Na sexta (29), um operador de exportações disse à Reuters que a greve preocupa, mas que as informações que chegam ao setor são de que o movimento não terá a mesma força, pois não tem o apoio da sociedade para realizar bloqueios.
Segundo Plínio Dias, do conselho de transporte, não estão previstos fechamento de rodovias. Se isso acontecer, segundo ele, partirá de grupos isolados.
Associações, cooperativas e sindicatos que atuam na Baixada Santista divulgaram na quinta (28) nota e vídeo no qual duas lideranças, uma de Santos e outra do Guarujá, dizem ter decidido não participar do movimento. As reivindicações, afirmam, são justas, mas o momento é inoportuno.
Gilberto Benzi, que foi candidato a vice-prefeito pelo PSL em chapa derrotada no ano passado, aparece junto aos caminhoneiros.
Outra figura política que se manifestou contra a mobilização foi o deputado distrital pelo Distrito Federal Valdelino Barcelos (PP). Caminhoneiro, ele esteve na greve de 2018. Em publicação em suas redes sociais, o parlamentar afirma não apoiar a paralisação, que poderia levar o país a uma crise mais profunda.

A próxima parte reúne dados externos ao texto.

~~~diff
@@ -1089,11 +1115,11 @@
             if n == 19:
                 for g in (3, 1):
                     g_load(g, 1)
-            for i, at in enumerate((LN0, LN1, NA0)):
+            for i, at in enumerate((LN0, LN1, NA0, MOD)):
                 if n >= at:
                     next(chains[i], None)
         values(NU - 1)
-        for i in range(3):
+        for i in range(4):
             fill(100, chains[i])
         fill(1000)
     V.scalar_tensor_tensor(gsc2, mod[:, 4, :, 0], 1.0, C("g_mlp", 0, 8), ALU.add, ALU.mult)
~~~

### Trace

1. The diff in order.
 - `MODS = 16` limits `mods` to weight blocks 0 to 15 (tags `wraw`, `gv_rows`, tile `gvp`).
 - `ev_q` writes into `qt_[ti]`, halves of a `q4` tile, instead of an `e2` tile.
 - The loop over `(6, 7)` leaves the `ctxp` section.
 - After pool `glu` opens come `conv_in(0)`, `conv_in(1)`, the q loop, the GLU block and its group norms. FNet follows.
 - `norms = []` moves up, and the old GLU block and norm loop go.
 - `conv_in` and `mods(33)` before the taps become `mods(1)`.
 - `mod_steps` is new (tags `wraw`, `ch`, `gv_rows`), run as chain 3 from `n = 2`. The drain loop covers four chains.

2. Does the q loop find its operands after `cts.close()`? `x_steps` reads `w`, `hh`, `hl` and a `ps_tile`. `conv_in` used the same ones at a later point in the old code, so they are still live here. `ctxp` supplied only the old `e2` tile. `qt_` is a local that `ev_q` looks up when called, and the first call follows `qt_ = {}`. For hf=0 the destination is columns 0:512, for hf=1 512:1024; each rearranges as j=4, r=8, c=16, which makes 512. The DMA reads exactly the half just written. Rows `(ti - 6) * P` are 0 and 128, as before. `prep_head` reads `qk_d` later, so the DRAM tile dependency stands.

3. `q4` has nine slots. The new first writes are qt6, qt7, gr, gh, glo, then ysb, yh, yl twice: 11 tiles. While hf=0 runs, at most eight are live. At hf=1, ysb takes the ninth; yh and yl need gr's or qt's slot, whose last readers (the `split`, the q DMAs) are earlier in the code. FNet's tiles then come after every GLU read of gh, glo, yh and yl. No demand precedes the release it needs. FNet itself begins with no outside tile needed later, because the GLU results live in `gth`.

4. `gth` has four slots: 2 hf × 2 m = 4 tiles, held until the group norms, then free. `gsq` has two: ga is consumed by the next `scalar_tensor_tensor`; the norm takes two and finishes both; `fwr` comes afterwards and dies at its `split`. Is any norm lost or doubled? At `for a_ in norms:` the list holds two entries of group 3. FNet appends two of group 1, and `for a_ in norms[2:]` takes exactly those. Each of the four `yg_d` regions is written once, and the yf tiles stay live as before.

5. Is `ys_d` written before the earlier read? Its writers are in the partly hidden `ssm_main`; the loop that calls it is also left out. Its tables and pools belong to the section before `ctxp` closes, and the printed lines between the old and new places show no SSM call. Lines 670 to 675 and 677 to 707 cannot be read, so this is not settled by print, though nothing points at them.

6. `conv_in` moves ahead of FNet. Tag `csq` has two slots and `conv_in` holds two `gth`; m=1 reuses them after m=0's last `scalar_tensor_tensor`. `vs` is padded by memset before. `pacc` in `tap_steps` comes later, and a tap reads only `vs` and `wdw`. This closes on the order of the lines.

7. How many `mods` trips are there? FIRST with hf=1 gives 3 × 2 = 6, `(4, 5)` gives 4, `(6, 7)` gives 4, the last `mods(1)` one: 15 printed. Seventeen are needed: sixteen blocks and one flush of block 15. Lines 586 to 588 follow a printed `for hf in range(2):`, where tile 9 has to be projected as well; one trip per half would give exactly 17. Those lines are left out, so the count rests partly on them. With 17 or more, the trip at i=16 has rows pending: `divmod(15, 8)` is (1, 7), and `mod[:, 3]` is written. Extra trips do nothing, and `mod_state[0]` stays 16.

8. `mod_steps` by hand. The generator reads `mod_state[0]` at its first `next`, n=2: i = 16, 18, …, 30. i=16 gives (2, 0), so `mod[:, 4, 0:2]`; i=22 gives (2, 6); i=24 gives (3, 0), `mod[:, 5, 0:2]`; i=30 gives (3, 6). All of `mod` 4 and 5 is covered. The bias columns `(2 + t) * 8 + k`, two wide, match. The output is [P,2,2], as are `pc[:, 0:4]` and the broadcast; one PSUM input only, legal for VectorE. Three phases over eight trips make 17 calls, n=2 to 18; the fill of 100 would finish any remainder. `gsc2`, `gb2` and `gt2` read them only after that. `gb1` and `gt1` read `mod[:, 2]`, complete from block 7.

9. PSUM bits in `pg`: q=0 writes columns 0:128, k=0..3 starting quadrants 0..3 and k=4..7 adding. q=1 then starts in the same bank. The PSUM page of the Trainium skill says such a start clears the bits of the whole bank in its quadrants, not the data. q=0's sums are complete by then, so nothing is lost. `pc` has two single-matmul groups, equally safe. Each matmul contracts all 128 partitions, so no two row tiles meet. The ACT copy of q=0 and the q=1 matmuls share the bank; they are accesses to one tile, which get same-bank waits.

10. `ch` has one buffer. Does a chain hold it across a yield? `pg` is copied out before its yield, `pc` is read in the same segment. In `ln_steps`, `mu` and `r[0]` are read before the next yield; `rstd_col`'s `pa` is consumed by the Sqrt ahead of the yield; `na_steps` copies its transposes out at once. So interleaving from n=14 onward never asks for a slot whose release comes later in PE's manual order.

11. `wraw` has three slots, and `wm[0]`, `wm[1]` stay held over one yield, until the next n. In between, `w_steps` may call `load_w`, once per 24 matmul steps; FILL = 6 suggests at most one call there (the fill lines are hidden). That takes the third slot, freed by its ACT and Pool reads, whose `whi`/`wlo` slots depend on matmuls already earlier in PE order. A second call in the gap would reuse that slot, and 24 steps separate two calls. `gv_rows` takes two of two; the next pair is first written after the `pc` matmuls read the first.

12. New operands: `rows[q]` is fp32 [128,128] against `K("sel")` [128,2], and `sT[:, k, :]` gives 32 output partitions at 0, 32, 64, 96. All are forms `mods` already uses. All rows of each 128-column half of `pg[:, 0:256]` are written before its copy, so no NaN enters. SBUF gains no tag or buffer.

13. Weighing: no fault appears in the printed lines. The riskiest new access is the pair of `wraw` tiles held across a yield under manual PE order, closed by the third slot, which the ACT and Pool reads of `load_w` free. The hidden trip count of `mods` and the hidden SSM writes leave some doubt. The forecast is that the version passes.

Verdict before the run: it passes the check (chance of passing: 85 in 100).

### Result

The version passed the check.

A existência de vozes contrárias ao movimento é vista como natural por Luis Fernando Ribeiro Galvão, representante do conselho em São Paulo e presidente do Sindicato dos Motoristas Autônomos de Guarulhos. Para ele, é reflexo de uma disputa política pelo protagonismo do movimento.
"Quem nos pediu para fazer [a greve] foram os próprios motoristas porque eles não estão aguentando mais", disse. O apoio ao presidente, no entanto, continua firme entre os motoristas, segundo ele.
"Continuamos apoiando Bolsonaro, mas nossa situação é de fome."
Grupos patronais, como a Associação Nacional do Transporte de Cargas e Logística e a CNT (Confederação Nacional do Transporte) também divulgaram notas contrárias à paralisação.
O Ministério da Infraestrutura disse, em nota, que tem uma agenda permanente de diálogo com as principais entidades representativas da categoria por meio do Fórum do Transporte Rodoviário de Cargas.